Bronstein has seen hundreds of people with Parkinson’s over the years, including four who were part of the fetal transplant trials. One, he says, had a transplant that probably took hold, given that the individual was on a minimum dose of levodopa for more than 20 years afterwards. Yet he was still falling down frequently and had advanced dementia. “He was a successful patient, but the disease keeps progressing,” Bronstein says. “The mistake people make is that they look at [stem-cell transplantation] as disease-modifying therapy,” he says. “It’s not. It has the potential to improve disease symptoms, but it can’t alter the course of disease.”

Bronstein also points out that, unlike DBS or doses of oral levodopa, stem cells cannot be fine-tuned once they’ve been transplanted. “We’re sticking cells in there with no ability to control the amount of dopamine and when they’re releasing it,” he says. “We just hope they’ll do the right thing.” If they produce too much, as with the fetal transplants, patients could again experience runaway dyskinesias.

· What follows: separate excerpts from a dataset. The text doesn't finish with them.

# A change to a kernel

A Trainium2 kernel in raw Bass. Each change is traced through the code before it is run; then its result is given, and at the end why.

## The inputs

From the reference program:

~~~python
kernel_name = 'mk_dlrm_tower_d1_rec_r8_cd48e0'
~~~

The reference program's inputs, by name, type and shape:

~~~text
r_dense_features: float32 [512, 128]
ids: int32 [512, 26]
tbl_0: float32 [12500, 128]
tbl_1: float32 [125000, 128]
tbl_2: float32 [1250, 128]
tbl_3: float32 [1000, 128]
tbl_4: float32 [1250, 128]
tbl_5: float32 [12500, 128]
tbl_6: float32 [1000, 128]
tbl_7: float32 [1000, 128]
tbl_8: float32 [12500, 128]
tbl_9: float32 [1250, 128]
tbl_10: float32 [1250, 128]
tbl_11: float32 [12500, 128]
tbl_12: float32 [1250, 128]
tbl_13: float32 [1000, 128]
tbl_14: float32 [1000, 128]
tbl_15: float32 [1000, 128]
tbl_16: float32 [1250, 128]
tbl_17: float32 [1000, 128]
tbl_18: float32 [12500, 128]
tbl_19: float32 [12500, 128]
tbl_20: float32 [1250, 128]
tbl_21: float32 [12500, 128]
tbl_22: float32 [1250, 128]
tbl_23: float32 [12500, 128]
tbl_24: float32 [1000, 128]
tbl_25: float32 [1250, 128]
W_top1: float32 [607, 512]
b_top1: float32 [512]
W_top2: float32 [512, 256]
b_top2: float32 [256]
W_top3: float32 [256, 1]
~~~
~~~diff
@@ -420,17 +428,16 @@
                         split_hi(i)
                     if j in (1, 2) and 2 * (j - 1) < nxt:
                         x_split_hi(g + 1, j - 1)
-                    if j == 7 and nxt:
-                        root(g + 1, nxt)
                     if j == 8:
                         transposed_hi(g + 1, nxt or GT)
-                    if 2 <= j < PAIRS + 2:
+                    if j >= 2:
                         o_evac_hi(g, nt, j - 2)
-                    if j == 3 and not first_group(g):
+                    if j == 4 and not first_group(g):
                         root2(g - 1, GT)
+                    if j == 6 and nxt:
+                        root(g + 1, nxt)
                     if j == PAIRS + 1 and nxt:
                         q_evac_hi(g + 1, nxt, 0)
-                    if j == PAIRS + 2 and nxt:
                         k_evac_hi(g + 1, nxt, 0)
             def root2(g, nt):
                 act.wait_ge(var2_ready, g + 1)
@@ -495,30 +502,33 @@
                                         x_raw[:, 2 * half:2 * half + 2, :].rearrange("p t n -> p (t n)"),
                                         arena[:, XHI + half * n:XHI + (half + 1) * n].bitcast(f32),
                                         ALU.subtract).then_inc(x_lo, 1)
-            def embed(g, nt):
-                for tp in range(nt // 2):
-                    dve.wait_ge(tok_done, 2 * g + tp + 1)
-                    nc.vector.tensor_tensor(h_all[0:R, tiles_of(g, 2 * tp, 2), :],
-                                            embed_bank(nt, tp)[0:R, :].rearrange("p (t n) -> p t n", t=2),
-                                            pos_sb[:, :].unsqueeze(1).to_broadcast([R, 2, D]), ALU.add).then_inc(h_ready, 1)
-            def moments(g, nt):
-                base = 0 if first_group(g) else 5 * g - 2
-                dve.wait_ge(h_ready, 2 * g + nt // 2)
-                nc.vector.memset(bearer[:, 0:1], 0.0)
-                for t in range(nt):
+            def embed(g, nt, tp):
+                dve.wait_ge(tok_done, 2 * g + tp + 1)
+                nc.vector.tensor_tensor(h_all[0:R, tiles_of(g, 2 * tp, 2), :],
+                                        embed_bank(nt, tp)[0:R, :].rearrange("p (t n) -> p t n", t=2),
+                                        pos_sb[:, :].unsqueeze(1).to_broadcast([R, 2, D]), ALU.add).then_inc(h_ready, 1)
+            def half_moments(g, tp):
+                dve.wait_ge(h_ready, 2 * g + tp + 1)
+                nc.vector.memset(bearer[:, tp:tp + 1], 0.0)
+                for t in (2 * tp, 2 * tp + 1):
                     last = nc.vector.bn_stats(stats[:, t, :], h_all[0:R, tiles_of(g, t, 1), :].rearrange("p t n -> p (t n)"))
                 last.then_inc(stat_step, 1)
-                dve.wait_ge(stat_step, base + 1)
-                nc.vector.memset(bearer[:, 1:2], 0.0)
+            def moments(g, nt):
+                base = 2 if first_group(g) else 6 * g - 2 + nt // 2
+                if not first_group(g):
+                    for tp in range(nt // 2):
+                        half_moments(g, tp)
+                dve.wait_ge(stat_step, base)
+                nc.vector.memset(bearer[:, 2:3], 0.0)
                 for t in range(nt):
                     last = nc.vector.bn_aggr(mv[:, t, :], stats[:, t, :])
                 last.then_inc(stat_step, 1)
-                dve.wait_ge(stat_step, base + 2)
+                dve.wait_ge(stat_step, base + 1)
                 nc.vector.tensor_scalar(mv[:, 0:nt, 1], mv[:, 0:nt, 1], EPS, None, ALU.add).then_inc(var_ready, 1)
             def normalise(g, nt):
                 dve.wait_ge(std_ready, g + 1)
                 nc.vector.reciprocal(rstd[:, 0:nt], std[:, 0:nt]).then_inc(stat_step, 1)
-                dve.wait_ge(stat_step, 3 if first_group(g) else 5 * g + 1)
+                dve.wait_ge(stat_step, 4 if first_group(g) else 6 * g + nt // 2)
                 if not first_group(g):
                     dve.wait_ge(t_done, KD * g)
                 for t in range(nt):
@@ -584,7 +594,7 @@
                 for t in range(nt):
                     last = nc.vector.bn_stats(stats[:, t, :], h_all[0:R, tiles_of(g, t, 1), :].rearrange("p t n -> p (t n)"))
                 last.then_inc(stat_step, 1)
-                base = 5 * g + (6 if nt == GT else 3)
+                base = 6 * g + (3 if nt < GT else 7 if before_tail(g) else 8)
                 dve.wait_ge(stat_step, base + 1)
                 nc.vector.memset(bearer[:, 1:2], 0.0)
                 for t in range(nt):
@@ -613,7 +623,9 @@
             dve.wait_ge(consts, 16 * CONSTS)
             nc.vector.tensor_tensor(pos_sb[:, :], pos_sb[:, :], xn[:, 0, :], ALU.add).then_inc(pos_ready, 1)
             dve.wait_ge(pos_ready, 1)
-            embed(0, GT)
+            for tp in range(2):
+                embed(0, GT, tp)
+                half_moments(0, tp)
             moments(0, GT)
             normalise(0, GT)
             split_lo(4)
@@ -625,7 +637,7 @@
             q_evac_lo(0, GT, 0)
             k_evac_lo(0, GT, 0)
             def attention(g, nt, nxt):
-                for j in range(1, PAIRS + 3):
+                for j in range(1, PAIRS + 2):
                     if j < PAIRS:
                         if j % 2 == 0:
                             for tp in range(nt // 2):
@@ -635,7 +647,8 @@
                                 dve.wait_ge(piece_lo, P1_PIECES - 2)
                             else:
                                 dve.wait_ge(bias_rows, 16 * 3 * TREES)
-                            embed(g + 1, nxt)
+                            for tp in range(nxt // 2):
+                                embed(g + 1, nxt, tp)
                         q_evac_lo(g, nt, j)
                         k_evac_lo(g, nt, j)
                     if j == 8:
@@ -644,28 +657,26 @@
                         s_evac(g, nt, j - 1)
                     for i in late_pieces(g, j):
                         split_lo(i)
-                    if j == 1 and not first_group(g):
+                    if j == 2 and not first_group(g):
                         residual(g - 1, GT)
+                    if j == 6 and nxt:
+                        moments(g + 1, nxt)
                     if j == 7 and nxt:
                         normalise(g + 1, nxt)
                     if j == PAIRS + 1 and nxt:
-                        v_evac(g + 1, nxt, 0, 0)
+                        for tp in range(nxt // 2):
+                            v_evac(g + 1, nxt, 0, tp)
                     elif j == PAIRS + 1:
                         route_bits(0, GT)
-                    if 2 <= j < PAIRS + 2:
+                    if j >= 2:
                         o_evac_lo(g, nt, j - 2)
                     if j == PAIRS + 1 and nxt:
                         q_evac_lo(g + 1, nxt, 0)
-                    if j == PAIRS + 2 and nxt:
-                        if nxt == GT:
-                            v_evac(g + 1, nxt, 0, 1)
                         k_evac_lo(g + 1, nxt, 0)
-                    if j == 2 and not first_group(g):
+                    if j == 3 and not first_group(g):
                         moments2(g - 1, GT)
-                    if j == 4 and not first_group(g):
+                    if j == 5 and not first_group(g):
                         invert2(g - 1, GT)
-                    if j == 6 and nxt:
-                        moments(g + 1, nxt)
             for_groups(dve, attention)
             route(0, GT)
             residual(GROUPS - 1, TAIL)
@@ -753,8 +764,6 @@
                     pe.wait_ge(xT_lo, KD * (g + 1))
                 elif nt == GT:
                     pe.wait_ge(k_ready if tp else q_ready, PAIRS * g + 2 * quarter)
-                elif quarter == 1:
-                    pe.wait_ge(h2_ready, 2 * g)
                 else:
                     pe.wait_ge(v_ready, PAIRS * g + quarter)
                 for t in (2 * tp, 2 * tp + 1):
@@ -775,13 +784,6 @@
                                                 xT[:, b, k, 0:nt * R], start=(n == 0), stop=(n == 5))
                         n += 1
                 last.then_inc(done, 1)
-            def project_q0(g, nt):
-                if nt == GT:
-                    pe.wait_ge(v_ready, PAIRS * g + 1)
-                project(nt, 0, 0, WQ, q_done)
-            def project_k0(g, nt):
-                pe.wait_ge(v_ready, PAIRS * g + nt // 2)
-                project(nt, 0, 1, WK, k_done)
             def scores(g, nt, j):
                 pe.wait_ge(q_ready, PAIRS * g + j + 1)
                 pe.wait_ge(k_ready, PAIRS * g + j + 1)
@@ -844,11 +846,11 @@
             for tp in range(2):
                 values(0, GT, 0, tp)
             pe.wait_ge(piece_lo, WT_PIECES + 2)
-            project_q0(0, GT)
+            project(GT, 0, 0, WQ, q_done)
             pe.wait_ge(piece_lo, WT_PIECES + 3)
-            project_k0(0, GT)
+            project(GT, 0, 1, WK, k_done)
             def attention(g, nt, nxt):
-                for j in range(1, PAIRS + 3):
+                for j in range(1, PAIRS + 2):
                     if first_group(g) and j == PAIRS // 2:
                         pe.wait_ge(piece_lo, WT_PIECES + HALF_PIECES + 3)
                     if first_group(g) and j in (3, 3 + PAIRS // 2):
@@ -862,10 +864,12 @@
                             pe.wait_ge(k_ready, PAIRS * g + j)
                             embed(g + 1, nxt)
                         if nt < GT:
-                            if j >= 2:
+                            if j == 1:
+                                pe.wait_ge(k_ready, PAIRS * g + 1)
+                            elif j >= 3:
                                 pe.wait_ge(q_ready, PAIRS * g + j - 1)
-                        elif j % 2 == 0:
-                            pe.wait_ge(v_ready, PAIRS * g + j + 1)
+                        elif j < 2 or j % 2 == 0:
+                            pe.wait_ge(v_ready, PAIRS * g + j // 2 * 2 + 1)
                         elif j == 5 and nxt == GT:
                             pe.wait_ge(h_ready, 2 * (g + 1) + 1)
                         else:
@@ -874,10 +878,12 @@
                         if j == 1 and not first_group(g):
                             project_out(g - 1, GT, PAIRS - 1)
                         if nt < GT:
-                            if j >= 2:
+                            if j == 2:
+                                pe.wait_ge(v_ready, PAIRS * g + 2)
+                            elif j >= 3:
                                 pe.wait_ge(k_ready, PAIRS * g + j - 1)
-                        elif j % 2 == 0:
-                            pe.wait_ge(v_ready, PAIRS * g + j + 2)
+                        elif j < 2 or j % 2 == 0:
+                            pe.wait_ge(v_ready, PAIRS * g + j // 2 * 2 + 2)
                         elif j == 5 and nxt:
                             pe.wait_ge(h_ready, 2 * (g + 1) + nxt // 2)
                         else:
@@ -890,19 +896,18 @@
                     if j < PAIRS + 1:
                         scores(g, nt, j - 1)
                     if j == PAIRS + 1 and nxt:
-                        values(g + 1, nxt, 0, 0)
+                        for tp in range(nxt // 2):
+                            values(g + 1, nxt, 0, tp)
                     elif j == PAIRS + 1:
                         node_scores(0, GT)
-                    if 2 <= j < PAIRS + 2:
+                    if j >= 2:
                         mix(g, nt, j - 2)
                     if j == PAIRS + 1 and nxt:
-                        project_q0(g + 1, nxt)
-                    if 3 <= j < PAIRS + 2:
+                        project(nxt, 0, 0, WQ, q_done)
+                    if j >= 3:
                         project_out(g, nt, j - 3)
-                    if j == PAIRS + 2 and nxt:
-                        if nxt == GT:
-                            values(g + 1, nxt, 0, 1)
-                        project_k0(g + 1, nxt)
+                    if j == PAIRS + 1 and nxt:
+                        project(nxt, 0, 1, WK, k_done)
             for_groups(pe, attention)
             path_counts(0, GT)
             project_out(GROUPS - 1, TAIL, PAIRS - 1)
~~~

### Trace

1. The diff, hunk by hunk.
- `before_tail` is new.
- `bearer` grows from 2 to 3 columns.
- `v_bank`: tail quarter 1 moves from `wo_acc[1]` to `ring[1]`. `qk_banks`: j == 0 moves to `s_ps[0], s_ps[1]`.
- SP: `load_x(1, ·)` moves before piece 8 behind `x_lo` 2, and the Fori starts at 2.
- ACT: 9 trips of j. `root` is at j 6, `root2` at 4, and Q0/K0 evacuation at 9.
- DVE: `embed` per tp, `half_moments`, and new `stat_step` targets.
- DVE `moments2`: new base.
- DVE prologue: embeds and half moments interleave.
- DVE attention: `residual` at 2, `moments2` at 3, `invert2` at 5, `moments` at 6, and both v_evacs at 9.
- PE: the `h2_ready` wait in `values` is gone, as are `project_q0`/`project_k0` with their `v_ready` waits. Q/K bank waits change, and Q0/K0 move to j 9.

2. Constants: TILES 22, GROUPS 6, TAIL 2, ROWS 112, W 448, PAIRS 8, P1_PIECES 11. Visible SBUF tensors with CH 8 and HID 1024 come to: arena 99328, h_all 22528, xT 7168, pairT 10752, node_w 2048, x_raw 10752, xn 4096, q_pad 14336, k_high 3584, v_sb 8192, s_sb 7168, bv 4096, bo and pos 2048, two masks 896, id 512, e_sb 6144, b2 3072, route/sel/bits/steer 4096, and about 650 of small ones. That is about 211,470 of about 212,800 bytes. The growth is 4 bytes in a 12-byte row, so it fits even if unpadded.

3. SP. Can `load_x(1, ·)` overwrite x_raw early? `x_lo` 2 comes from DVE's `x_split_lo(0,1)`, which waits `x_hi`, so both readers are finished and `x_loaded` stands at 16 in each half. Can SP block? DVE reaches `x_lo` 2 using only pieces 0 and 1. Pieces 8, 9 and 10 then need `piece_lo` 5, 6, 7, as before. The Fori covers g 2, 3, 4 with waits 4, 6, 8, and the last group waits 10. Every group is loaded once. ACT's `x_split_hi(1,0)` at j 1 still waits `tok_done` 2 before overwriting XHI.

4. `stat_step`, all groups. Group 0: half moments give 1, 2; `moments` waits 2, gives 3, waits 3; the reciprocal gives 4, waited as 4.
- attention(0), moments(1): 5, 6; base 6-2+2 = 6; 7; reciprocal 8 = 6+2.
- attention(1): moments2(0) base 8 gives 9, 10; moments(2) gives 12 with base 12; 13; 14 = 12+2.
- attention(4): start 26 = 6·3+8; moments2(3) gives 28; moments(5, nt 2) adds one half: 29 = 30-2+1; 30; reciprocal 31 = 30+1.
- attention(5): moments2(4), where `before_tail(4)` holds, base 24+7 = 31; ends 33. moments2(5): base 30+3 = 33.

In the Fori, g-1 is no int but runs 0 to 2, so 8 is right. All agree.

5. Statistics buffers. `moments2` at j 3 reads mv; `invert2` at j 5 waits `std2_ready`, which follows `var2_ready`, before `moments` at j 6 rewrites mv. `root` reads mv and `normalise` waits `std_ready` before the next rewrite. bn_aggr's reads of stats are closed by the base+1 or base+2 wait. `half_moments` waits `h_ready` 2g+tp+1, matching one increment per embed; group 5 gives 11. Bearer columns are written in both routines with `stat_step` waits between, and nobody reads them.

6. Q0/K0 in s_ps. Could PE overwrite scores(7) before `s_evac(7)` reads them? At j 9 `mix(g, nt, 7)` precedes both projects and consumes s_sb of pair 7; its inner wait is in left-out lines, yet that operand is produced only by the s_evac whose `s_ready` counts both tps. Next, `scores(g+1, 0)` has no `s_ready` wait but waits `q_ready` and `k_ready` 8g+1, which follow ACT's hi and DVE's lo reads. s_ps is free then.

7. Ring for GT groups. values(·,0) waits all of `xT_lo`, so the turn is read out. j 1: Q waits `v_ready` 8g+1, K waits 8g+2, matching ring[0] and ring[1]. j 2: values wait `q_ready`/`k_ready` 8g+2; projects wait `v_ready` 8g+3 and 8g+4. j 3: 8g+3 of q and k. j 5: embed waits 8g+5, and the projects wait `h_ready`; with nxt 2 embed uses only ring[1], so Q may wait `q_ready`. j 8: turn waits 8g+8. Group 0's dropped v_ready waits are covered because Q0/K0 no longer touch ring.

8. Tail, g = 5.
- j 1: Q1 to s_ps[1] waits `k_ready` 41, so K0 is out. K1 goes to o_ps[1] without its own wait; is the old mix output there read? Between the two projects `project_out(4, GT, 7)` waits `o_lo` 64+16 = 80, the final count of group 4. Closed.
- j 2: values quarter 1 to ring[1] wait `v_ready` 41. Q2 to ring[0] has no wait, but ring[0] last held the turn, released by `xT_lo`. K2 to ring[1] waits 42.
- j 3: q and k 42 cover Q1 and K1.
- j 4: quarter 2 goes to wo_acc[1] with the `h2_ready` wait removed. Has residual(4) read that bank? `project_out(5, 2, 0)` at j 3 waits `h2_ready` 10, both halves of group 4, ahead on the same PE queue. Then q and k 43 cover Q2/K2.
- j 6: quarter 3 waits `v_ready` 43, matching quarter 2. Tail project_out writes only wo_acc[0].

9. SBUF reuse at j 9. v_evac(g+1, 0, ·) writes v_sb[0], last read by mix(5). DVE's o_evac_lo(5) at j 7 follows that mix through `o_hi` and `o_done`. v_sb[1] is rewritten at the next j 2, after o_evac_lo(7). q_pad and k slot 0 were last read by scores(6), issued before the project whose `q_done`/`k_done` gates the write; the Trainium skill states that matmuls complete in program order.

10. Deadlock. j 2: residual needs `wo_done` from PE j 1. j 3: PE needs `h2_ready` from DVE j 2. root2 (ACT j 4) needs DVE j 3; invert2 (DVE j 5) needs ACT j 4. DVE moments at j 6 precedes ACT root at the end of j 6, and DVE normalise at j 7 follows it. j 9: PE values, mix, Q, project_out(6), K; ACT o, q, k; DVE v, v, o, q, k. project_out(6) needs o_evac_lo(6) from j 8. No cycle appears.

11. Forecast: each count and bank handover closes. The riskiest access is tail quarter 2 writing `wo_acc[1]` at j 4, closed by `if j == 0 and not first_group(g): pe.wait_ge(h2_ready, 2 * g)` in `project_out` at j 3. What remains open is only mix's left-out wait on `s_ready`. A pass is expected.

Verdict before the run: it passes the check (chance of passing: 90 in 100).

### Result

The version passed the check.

Although stem-cell therapy might fall short of curing Parkinson’s disease, its advocates are nonetheless enthusiastic about its promise. “I’m obviously biased, but I am very optimistic about the potential,” says Tabar. She says that using stem cells in combination with levodopa, DBS or potential new immunological therapies could help to slow or even stop the disease. “There’s going to be a very exciting road ahead.”